Mobile wallet and payments have been hot topics for a few years, with many predicting the end of traditional card payments and overstuffed “Costanza” wallets. Rumors of cards’ demise have been a bit overblown, particularly in countries with very well-established card payments infrastructure.
There is much more adoption of mobile wallet and payments in traditionally cash-focused economies. Mexico and Brazil have much higher rates of mobile wallet adoption than do the US or Canada. Existing infrastructure and entrenched consumer behaviors leave mobile wallets a solution in search of a problem in mature card markets, such as the US and Canada – according to a new report by Aite.
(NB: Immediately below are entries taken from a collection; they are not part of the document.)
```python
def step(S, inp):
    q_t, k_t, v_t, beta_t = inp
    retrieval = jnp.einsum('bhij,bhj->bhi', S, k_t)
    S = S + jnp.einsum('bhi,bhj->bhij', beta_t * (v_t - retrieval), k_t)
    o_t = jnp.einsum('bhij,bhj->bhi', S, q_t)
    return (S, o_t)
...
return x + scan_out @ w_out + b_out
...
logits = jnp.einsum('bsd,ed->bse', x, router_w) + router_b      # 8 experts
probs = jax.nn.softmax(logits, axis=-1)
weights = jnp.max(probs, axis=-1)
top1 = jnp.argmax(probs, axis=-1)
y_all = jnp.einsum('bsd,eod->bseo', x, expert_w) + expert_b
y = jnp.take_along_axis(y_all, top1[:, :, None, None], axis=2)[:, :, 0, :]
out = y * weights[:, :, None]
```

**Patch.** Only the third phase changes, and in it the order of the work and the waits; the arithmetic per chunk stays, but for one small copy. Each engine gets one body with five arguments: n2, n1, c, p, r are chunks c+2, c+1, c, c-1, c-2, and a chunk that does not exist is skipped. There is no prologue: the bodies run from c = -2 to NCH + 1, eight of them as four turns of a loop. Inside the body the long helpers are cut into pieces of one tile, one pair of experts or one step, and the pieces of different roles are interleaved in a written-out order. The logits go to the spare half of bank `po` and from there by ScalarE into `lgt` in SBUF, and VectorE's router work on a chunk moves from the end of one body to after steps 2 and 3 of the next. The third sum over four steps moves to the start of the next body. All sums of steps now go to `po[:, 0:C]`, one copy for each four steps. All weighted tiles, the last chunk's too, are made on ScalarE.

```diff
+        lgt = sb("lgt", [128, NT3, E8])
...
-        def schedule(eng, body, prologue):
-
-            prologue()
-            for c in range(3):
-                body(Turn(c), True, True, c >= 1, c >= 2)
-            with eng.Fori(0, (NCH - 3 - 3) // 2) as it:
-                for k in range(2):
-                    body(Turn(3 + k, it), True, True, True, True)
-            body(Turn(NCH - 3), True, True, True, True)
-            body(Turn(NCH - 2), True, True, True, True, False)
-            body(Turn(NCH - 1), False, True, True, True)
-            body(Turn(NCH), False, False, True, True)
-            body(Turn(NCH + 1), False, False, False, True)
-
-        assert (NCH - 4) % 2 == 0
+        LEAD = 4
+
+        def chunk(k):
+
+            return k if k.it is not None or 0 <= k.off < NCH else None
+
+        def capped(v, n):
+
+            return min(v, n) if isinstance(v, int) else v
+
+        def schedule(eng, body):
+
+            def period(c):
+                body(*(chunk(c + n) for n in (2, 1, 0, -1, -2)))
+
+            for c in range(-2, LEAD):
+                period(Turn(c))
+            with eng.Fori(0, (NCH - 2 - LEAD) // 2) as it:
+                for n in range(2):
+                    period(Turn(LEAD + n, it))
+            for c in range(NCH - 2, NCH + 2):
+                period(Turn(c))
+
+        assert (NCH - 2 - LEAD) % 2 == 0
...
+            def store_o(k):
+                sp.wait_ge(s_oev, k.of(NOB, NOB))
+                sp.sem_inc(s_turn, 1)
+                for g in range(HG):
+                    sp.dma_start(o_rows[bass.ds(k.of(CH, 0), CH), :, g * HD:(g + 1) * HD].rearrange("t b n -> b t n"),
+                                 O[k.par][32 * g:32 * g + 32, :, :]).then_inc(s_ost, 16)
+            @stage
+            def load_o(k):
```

That said, there is new growth in in these regions, most likely driven by a combination of more POS terminals accepting contactless mobile payments and mobile wallets built into many of the newer mobile phones on the market (Figure 2).
There is a similar pattern across EMEA, where most countries have well-established card payments systems, including contactless e-purse payments for small purchases and transit payments. In fact, some countries in the Nordics are working to eliminate cash. For example, the Danish government has proposed moving toward electronic money for most transactions (Figure 3 and Figure 4).
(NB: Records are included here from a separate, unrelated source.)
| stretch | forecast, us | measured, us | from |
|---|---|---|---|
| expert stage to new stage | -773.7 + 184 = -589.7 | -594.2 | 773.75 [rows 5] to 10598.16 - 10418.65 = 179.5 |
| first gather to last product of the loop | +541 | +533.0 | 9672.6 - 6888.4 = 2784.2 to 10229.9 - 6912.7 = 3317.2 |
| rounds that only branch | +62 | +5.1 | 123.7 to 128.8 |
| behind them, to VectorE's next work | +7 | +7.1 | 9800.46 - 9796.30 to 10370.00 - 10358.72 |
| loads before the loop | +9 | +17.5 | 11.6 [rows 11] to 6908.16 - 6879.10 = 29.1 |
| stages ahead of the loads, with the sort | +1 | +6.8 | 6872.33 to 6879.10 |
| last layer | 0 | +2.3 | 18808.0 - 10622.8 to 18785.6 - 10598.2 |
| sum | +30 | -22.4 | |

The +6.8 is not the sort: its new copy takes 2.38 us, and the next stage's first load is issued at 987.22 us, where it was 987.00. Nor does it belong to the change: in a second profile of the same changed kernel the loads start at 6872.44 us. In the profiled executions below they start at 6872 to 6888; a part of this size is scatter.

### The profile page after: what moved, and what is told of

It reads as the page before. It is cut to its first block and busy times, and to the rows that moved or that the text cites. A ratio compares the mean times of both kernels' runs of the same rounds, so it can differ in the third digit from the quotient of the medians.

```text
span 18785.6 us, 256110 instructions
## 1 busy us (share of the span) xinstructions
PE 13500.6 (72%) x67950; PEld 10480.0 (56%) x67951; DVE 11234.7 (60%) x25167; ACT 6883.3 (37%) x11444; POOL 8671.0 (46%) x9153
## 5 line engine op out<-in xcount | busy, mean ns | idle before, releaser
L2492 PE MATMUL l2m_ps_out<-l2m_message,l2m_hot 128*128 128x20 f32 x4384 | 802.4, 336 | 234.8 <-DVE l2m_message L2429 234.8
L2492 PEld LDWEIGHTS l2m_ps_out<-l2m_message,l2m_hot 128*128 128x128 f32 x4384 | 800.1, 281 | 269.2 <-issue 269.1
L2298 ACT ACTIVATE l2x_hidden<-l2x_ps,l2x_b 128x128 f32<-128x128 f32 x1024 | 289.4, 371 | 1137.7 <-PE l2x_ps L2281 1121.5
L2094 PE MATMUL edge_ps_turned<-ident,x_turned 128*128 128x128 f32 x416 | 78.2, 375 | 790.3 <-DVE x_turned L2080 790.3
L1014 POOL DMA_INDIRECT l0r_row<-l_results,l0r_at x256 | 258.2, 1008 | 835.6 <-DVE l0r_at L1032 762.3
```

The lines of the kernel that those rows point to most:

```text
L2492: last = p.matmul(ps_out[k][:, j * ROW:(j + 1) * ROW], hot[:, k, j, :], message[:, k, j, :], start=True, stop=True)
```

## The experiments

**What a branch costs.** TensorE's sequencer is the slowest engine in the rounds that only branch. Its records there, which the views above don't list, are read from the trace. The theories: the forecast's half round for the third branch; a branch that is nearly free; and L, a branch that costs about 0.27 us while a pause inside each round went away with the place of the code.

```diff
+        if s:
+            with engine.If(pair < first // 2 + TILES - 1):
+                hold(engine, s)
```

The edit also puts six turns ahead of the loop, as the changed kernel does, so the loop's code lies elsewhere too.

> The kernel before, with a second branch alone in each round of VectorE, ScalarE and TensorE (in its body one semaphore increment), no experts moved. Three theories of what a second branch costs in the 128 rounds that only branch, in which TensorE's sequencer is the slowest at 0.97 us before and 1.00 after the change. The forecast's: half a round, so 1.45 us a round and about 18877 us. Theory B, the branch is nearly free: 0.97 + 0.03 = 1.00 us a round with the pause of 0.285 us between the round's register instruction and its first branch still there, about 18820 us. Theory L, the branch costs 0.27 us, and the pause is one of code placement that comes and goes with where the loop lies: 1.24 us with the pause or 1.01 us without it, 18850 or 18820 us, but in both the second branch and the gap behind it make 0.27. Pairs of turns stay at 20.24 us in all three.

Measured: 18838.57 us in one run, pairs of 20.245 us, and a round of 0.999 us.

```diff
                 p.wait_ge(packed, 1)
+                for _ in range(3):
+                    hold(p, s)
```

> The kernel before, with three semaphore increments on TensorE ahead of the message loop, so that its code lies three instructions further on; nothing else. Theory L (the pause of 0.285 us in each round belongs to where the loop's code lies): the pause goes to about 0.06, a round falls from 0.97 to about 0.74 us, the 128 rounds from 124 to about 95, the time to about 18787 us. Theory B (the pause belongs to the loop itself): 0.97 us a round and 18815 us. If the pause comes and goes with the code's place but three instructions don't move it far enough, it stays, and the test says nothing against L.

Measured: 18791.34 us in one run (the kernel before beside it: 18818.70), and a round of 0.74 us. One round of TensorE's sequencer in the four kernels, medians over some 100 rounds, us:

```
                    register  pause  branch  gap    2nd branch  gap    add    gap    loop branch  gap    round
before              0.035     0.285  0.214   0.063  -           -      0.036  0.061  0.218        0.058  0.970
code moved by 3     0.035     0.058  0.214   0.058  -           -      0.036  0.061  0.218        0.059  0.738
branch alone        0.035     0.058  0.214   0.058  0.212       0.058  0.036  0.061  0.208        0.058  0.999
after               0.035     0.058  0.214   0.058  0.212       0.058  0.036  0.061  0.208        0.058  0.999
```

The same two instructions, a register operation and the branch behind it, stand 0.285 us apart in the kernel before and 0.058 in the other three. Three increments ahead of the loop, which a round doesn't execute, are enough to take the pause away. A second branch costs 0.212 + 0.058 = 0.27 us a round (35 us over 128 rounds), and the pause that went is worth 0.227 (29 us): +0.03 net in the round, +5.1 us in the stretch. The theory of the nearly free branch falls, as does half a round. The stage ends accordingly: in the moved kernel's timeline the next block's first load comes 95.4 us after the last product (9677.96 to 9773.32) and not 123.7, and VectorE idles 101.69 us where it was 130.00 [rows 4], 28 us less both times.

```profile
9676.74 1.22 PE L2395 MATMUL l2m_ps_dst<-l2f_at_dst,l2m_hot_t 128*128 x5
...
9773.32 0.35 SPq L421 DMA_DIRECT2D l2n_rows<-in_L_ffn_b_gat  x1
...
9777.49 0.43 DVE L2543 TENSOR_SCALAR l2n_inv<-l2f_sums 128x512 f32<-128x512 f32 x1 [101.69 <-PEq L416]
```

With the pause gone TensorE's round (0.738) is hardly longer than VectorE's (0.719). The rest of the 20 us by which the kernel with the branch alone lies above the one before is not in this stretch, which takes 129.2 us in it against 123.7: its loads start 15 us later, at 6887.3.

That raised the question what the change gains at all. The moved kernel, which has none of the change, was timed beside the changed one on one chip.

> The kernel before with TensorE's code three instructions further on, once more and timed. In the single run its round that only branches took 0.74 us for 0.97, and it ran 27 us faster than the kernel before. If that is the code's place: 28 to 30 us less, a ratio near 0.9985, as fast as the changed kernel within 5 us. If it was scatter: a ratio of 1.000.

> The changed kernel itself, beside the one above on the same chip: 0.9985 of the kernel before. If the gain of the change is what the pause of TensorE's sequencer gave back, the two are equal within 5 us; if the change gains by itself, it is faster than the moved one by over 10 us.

In most cases, mobile wallet adoption in EMEA is generally not showing dramatic increases, and for the most part, adoption is less than 25%.
A notable exception is the UAE—part of this higher adoption rate could hinge on government and industry initiatives supporting contactless, cashless payments in the UAE.
The case in the Asia-Pacific is quite different, with high rates of mobile wallet adoption in India, Thailand, and Indonesia. This is likely due to a large number of mobile-based peer-to-peer payments, and because mobile devices act as the primary access to the internet for many individuals and households.
In many cases, individuals may carry multiple devices and thus have multiple wallets. As with the US and Western Europe, Singapore, Australia, and New Zealand have lower rates of adoption, primarily due to more mature card payments infrastructure and consumers’ general comfort utilizing plastic cards (Figure 5).
Mobile wallet adoption in Asia is generally much higher than in other parts of the world, especially in fast-growing economies such as India, Thailand, and Indonesia. These regions are generally leap-frogging traditional card infrastructure and usage patterns while adopting the latest and greatest technologies. These markets are also very mobile-oriented in that most people’s internet connection is through a mobile device rather than a desktop or laptop.